[Dataset items]

◆ ◆ ◆

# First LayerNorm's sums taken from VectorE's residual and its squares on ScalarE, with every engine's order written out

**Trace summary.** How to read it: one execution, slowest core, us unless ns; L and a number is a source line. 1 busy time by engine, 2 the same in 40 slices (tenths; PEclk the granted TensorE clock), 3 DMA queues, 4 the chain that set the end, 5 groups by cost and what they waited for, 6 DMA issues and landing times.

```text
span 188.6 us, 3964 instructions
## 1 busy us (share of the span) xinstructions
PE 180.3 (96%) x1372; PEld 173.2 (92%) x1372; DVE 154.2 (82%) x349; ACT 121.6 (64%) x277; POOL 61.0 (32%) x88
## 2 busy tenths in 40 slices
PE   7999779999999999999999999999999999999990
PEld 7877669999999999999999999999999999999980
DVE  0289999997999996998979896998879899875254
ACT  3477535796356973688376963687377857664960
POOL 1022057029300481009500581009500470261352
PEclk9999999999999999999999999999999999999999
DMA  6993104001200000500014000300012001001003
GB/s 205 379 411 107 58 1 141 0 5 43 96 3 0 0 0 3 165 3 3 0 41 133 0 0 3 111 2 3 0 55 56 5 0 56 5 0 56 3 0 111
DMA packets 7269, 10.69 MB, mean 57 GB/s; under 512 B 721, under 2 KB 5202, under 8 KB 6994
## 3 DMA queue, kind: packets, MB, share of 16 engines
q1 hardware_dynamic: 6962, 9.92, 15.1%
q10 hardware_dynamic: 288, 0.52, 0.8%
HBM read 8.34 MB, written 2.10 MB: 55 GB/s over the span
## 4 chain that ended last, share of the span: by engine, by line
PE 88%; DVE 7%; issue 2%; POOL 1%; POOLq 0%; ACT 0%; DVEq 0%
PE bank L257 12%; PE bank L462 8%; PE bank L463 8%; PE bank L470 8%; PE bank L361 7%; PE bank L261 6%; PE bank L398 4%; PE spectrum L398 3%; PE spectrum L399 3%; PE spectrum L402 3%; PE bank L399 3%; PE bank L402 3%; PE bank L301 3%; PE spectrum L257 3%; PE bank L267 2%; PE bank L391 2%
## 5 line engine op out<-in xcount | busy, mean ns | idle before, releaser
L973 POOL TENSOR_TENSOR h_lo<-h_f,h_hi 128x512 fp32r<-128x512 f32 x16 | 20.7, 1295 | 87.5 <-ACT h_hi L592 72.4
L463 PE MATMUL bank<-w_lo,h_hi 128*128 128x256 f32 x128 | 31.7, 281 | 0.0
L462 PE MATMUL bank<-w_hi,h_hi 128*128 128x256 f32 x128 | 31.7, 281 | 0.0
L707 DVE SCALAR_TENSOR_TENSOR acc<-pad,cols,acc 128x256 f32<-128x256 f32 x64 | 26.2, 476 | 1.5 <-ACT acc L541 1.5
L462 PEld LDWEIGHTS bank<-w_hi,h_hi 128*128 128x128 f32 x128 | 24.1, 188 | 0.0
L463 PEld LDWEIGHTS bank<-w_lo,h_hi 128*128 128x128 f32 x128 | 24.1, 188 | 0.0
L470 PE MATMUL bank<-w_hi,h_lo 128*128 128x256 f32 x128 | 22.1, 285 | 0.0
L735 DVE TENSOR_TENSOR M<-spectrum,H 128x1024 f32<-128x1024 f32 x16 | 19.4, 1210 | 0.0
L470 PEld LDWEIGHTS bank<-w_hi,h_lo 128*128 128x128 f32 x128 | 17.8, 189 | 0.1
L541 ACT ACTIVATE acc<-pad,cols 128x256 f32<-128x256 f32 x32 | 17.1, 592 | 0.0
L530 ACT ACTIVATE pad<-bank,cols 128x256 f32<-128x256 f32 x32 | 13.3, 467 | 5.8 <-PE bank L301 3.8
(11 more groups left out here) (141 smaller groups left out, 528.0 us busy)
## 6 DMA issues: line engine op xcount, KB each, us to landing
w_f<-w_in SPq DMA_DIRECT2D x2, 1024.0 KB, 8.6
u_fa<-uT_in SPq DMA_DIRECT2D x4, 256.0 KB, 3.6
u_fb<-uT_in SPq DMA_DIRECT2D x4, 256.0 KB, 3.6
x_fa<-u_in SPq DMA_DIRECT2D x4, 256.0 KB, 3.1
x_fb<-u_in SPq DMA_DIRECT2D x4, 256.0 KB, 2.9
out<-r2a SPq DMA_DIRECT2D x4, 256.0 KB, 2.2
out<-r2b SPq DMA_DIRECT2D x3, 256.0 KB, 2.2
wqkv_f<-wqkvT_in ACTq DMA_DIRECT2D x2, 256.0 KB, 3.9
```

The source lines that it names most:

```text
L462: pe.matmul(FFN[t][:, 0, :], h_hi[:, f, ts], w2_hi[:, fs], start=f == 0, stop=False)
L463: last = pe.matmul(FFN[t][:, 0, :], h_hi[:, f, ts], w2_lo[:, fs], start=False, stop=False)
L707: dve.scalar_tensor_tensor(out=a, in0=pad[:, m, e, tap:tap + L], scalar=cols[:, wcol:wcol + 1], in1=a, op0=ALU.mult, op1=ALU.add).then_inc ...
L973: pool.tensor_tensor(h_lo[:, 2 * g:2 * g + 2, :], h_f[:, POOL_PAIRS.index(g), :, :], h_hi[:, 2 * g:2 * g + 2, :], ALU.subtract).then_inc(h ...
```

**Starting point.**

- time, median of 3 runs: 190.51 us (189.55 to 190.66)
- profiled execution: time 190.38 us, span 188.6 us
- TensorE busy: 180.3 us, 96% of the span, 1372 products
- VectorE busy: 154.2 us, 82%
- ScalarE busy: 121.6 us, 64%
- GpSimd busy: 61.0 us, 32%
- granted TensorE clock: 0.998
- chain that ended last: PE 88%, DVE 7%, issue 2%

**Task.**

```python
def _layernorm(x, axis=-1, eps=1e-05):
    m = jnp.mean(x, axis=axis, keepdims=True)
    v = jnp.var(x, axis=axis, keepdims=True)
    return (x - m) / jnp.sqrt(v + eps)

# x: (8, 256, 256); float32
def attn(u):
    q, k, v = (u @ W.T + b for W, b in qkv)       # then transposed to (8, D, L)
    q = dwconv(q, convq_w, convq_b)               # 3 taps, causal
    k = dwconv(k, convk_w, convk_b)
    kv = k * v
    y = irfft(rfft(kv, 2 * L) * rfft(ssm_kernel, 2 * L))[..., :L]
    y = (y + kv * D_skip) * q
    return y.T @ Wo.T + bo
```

◆ ◆ ◆

Directions :: Determine the number of lines in the data that include the string "slices". Only that number belongs in the answer.

The completed task :: 2